Whether turning on my computer, opening my newspaper or flipping on my television, it seemed every time I sought a news update in recent weeks I've found another story about murder.
A 22-year-old man with an AK-47 who feared Barack Obama would confiscate his guns unloads on three police officers in Pittsburgh, killing all three.
Another four dead police officers in Oakland, victims of an assault rifle-wielding convict.
A withdrawn Vietnam immigrant armed with a Glock and a Beretta slaughters 13 in an immigration services center in Binghamton, N.Y.
In light of the 57 who have died in mass shootings in the past month in America, it seems an appropriate time to address the issue of law and order in Indian Country.
In fact, that's what national leaders have done this past week as the Senate and the U.S. Department of Justice announced legislation and additional funding for tribal law enforcement and justice.
It's a conversation whose time is long past due.
Consider these statistics:
• The violent crime rate in Indian country is nearly twice the national average and more than 20 times the national average on some Indian reservations.
• Thirty-four percent of Indian and Alaska Native women will be raped in their lifetimes, and 39 percent of Indian and Alaska Native women will be subject to domestic violence.
• Alcohol and drug abuse are factors in more than 80 percent of crimes committed in tribal communities.
These have become facts too easily accepted in Indian Country.
We shrug our shoulders when hard-drinking husbands abuse and murder their wives. We shake our heads and then try to forget it when we're told yet another child has been sexually abused or has died in a car accident. We grit our teeth but do nothing when yet another perpitrator of a violent act walks away with nothing more than a wrist slap.
When will justice return to our Native communities?
Justice, that prodigal father whose presence once warmed our villages and reassured our ancestors that even the slightest of trespasses would be addressed.

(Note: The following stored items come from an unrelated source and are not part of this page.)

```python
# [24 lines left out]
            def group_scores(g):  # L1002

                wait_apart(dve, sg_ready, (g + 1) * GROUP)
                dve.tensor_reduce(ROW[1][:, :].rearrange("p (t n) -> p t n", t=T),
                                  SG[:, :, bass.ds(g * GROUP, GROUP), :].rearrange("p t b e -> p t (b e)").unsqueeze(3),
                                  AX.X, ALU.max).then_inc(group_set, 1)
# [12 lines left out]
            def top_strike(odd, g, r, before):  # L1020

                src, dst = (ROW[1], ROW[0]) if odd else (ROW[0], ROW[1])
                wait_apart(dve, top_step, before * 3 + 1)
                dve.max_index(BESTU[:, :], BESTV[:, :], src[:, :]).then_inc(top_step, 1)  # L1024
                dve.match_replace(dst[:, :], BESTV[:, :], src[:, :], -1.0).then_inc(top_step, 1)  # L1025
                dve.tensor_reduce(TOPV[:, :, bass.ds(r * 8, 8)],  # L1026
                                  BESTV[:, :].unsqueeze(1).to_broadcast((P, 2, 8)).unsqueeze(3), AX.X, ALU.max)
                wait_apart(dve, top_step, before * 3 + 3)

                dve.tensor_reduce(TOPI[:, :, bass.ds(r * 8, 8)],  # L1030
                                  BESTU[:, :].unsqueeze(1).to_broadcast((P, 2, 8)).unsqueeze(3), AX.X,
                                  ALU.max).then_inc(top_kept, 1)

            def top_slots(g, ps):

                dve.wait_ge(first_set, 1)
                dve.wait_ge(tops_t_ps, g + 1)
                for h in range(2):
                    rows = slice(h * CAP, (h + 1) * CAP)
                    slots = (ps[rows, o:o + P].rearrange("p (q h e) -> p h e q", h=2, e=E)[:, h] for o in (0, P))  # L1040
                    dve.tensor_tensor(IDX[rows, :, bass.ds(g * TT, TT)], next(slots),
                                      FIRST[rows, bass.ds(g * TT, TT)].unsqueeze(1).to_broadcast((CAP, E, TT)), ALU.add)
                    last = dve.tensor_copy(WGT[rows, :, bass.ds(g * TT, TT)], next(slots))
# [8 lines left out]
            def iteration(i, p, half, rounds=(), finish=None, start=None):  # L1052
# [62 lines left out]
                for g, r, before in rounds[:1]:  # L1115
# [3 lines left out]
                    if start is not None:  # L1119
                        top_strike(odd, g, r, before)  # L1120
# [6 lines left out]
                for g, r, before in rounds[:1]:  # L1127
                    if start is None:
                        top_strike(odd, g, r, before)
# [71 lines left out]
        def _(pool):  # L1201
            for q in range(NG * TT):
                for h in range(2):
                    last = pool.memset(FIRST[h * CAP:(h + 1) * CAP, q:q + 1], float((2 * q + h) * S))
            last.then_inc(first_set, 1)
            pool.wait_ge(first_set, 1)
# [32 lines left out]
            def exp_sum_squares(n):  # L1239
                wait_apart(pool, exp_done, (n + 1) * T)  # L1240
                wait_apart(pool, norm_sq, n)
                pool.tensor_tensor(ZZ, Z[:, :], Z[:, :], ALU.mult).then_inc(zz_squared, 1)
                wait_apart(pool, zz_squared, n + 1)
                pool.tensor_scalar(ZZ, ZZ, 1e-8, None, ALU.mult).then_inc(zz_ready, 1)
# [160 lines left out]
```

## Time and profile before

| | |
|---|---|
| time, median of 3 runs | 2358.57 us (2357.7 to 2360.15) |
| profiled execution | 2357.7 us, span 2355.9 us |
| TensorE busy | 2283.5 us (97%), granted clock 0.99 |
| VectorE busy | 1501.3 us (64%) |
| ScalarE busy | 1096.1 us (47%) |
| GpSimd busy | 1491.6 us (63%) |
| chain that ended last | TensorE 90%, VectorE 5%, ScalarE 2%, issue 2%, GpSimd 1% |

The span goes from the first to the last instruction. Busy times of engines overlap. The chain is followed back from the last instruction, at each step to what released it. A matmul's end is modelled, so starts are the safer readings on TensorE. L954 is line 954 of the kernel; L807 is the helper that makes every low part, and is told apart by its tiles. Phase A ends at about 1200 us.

At what point did fear and chaos take hold of our families and reservations, threatening to forever hold us and our children in its icy grip?
In the end, it matters little the name of the historical tragedy that has led us to our current state of lawlessness. All that matters is where we go from here.
One lawmaker would like to help us get where we're going.
Last week, Sen. Byron Dorgan (D-ND) introduced the Tribal Law and Order Act, a bill he hopes will address chronic underfunding of tribal law and justice programs and the "broken, divided system for policing Indian lands" that he sees as the cause of epidemic levels of violent crime on reservations.
"American Indians deserve to feel safe in their homes, and safe in their communities, and the federal government has treaty and trust obligations that are supposed to see that they do," Dorgan said. "This legislation will not solve every problem overnight, but it is an important effort to significantly change things for the better in many communities."
Then on Monday, the Department of Justice announced plans to distribute more than $248 million in economic stimulus funds to tribes for criminal justice programs. The money is to be directed to tribal correctional facilities, domestic violence and sexual assault programs and other tribal programs.
Increased tribal law enforcement and justice funds and efforts to address the jurisdictional nightmare that plagues many reservations are much needed steps toward bringing order back to tribal communities.
That said, government programs can only go so far in addressing the root causes of our violence-sick reservations.
The real answer to that, I believe, lies within each of us.
It's up to every Native man, woman and child to find the light within ourselves and the will to lead ourselves out of the darkness of addiction, depression and trauma.
Because only then can we find the strength to repair our broken homes and communities.